The Committee for Medicinal Products for Human Use (CHMP), an arm of the European Medicines Agency (EMA), has recommended the approval of Lynparza (olaparib) tablets for the treatment of advanced breast cancer patients whose tumor is HER2-negative and positive for BRCA mutations.
The recommendation is for patients already treated with chemotherapy — anthracycline and a taxane — unless they were not suitable for such treatments. Also, patients with hormone receptor (HR)-positive cancer should have received or been considered unsuitable for hormone therapy.
The European Commission will now review CHMP’s opinion before making a decision.
“Despite progress in treating patients with advanced breast cancer, there remains a significant unmet need for new treatment options,” Dave Fredrickson, executive vice president of oncology at AstraZeneca, said in a press release. “If approved, Lynparza will provide these patients with both a targeted and oral chemotherapy-free option.”

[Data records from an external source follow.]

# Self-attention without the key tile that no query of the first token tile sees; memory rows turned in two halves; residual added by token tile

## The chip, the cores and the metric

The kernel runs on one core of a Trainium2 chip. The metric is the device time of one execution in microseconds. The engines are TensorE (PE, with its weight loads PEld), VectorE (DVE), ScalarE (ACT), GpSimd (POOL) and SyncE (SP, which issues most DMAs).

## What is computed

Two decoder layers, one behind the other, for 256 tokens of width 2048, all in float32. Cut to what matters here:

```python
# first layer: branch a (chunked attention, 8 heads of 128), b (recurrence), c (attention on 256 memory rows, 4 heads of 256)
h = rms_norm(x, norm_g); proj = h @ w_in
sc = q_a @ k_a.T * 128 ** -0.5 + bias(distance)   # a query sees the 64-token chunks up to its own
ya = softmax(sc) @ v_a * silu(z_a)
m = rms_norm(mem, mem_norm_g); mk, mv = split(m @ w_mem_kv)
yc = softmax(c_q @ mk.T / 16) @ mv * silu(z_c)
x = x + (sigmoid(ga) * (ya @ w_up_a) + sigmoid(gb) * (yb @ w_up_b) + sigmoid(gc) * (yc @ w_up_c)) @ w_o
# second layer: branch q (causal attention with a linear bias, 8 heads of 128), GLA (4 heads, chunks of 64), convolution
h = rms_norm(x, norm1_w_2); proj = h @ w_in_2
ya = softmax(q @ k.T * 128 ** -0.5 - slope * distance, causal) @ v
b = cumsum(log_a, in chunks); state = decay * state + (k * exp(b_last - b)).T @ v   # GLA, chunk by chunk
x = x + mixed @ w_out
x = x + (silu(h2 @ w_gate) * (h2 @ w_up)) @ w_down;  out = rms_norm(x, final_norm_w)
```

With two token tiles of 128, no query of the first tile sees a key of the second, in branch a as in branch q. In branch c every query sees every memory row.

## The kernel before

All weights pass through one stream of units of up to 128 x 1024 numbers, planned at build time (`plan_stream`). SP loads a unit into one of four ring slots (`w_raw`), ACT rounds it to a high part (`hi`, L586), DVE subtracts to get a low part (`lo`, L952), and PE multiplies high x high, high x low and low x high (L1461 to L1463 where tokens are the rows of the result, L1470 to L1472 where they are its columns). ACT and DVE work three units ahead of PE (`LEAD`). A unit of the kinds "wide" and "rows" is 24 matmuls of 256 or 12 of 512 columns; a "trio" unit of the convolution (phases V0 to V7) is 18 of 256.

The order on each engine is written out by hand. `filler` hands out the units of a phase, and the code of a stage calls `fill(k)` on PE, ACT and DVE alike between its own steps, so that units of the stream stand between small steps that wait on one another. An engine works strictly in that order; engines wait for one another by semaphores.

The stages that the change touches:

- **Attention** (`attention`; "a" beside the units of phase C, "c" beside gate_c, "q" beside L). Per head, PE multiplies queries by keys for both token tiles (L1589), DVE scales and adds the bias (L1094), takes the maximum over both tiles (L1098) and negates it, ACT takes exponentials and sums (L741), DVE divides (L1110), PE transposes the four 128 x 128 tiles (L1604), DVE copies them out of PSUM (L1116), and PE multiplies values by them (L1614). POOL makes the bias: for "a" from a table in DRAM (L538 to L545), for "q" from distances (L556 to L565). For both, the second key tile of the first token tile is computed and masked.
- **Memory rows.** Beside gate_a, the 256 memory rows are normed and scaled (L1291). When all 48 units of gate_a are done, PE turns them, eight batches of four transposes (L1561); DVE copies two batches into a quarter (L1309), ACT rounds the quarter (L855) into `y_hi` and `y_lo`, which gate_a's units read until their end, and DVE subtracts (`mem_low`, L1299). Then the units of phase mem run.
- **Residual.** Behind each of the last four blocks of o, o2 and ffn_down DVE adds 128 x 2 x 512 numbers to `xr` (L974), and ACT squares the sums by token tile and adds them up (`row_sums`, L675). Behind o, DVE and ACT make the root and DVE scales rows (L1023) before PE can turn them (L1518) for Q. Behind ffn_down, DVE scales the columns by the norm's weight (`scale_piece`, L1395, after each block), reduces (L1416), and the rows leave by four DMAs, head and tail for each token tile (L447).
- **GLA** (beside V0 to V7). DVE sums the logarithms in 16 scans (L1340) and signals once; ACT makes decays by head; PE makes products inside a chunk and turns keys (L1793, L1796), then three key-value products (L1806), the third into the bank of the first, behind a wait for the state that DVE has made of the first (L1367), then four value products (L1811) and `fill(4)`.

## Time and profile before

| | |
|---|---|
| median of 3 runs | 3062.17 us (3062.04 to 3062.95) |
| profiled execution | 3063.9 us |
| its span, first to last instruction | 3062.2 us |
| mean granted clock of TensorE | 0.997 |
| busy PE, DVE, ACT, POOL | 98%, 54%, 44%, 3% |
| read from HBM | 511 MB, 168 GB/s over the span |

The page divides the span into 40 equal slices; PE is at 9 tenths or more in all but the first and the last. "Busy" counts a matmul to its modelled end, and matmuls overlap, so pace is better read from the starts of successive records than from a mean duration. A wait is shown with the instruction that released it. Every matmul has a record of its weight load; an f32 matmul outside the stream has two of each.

Lynparza, developed by AstraZeneca and Merck (known as MSD outside the U.S. and Canada), is a PARP inhibitor that blocks the DNA repair process. The PARP enzyme is particularly relevant for DNA repair in people with BRCA mutations, and blocking it prevents the survival of tumors.
Lynparza is currently available for the maintenance treatment of ovarian cancer patients, and is already approved in the U.S. and Japan for BRCA-mutated, HER2-negative metastatic breast cancer patients who received prior chemotherapy.
These breast cancer approvals, like the submission to the European regulatory agency, were all supported by results from the ongoing OlympiAD Phase 3 trial (NCT02000622), where Lynparza decreased the risk of disease progression or death by 42% compared to chemotherapy.
OlympiAD included 302 patients with HER2-negative locally advanced or metastatic breast cancer randomly assigned Lynparza or physician’s choice chemotherapy — Xeloda (capecitabine), Navelbine (vinorelbine), or Halaven (eribulin).
Its main goal was to determine whether treatment with 300 mg Lynparza tablets twice daily could delay disease progression or death. Secondary measures included time to disease progression or death after a subsequent treatment, overall survival, objective response rate, and quality of life assessments.
Investigators found that patients on Lynparza lived a median of seven months before their disease progressed, compared to 4.2 months for those given chemotherapy — a 42% reduction in the risk of disease progression or death.
Also, more patients responded to Lynparza (60%) compared to chemotherapy (29%). Complete responses were also more frequent in the Lynparza group — 9% versus 1.5%.
Lynparza also reduced the risk of death or disease progression after a subsequent therapy by 43%, but had no impact on patients’ overall survival.
“The positive opinion from CHMP for Lynparza in this patient population is an important milestone,” said Roy Baynes, MD, PhD, senior vice president and head of global clinical development, chief medical officer, Merck Research Laboratories.
“This decision brings us one step closer to offering a new treatment option to patients with advanced breast cancer and further underscores the critical need to identify patients’ BRCA status, in addition to hormone receptor and HER2 expression status, as part of the management of this disease,” he said.